Patients with 45,X/46,XY mosaicism were selected from the Belgian Registry for Growth and Puberty problems and via the multidisciplinary clinic for disorders of sexual development.

Patients

Eighteen patients were included: 8 raised as females (F) and 10 as males (M).

Intervention

Complete cardiac examination with blood pressure measurement, ECG, echocardiography and MRI.

Main Outcome Measurement

Cardiac parameters were registered for both groups. In a second phase, clinical features and external masculinisation score (EMS) were retrospectively collected from the medical files.

Results

A structural heart defect was diagnosed before inclusion in 1 F with coarctation and 1 M with spontaneously closed VSD. A bicuspid aortic valve was found in 8 (3 F, 5 M). Dilation of the ascending aorta was present in 4 M and was severe in 2 young boys. QTc was prolonged in 3 F and 2 M.

Conclusion

Males with 45,X/46,XY mosaicism have similar cardiovascular pathology as 45,X/46,XY females. Dilation of the ascending aorta can be important, also in males. We advise cardiac screening and life-long monitoring in all males with 45,X/46,XY mosaicism according to the existing guidelines for Turner syndrome.

Introduction

Turner syndrome (TS) is a genetic disorder, occurring in approximately 50 per 100 000 live born girls [1]. Monosomy X is present in about 50% of the cases. The remaining have a mosaic karyotype, consisting of a 45,X cell line in combination with at least one of the following : 46,XX (or variants), 47,XXX (or variants), or a whole or partial Y chromosome [1], [2]. Cardinal features of TS include reduced final height and gonadal failure. Diabetes, hypothyroidism, hearing disorders, scoliosis, renal abnormalities and neurocognitive disorders are frequently associated pathologies [3]. Compared to the normal population, morbidity and mortality are high, circulatory disease accounting for the greatest excess mortality [4][6]. Structural heart defects are found in one fourth to half of the Turner patients and involve mainly the left side of the heart. Bicuspid aortic valve, coarctation aortae and dilation of the ascending aorta are the most common [3], [7][9]. Hypertension occurs in about half of the patients [10], [11]. Current guidelines advocate systematic and repeated cardiac screening in all Turner patients [12].
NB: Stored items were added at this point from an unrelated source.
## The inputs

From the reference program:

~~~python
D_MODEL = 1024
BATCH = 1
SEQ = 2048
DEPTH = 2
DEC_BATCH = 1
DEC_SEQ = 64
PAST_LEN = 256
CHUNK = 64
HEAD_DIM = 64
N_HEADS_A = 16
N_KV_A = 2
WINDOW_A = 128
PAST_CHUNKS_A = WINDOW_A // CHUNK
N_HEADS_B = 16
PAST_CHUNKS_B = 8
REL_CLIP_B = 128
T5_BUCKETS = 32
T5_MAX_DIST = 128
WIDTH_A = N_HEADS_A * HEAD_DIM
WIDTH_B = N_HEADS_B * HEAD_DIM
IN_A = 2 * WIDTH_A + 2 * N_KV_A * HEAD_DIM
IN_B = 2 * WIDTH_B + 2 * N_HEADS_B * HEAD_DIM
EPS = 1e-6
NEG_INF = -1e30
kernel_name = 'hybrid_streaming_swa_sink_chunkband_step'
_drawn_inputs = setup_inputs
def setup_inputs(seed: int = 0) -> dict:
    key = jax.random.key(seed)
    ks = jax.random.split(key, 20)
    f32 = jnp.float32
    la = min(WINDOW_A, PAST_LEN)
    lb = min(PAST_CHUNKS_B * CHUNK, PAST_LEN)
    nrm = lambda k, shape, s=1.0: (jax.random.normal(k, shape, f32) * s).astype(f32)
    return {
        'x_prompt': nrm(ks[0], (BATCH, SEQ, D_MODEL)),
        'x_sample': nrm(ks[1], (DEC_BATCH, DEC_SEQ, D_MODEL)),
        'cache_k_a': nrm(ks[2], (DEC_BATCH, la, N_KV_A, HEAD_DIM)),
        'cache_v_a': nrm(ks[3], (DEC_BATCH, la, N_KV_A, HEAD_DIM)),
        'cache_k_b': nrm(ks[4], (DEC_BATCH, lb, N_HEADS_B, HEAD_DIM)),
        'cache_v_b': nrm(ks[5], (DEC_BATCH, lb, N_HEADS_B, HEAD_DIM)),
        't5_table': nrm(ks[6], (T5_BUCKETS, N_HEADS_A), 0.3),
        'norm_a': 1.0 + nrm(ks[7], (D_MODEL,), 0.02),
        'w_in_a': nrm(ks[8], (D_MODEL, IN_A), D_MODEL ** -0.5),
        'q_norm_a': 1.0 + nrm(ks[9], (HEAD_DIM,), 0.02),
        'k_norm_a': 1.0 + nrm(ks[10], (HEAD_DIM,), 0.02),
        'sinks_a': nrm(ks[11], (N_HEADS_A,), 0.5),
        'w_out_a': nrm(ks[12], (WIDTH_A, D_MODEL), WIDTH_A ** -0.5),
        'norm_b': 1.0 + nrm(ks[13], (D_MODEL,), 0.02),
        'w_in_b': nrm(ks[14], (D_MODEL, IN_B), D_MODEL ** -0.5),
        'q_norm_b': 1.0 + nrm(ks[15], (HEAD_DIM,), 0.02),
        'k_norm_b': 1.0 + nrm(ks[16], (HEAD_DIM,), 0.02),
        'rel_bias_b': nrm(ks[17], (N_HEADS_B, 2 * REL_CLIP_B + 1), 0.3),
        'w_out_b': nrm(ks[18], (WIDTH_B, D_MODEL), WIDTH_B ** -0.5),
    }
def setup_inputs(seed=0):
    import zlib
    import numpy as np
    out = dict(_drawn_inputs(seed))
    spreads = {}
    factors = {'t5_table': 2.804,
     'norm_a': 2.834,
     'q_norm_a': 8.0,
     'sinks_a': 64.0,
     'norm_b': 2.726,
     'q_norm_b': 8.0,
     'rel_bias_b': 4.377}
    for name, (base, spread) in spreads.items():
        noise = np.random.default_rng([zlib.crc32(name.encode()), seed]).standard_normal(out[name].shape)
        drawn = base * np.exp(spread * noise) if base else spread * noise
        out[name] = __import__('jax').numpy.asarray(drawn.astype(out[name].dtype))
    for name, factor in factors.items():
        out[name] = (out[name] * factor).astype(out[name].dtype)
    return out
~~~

In about 6% of TS girls, 45,X/46,XY mosaicism is documented [13]. On the other hand, sex chromosome mosaicism (45,X/46,XY and variants) is sometimes diagnosed in apparently normal males presenting at infertility clinics, in boys consulting for short stature or in neonates born with genital ambiguity [14], [15]. Some male patients show stigmata typically associated with TS, e.g. short stature, renal pathology and coarctation [15]. To our knowledge, no data exist on the frequency and nature of cardiovascular pathology in males with 45,X/46,XY.

The present study was undertaken to investigate cardiovascular abnormalities in 45,X/46,XY males and to compare them with 45,X/46,XY girls with TS. In view of the description of some (fatal) cases of aortic dilation in males with 45,X/46,XY mixed gonadal dysgenesis [16], this information is highly relevant, taking into account that current guidelines on regular cardiac follow-up exclusively implicate girls with TS. If similar cardiovascular pathology is encountered in 45,X/46,XY boys and girls alike, consequent adjustment of these guidelines is mandatory.

Patients and Methods

Study Population

We identified patients with 45,X/46,XY mosaicism from the Belgian Registry for Growth and Puberty problems. Four Belgian university centres agreed to let their patients take part in a single-centre cardiovascular study. The study protocol was approved by the ethical committee of Ghent University Hospital and additionally by the ethical committee of each participating centre. From the 34 identified patients, 11 accepted to participate in the study protocol. Seven additional patients were included via the multidisciplinary clinic for disorders of sexual development of the Ghent University Hospital. All patients and/or their parents gave written informed consent.

All investigations were performed in one day at Ghent University Hospital from May 2009 to November 2011. Clinical cardiac examination was performed by one experienced paediatric cardiologist (KDG). Height and weight were measured and used to calculate body surface aera (BSA) according to the Haycock’s formula [17].

Blood pressure was taken at the 4 limbs, with the patient at rest and in a supine position (Datascope, Accutorr Plus, USA). In children and adolescents, blood pressure was considered borderline if ≥p95 and high if ≥p97 for age and height [18]. In adults, hypertension was defined as a systolic pressure ≥130 mmHg and/or a diastolic pressure ≥85 mm Hg.

A standard 12 leads ECG (GE Healthcare, Marquette Mac5000, USA) was recorded and analysed by one single observer (KDG). Conform the international guidelines, QTc was manually calculated in at least 3 consecutive heartbeats, based on Bazett’s formula. QTc was considered prolonged if >450 ms [19].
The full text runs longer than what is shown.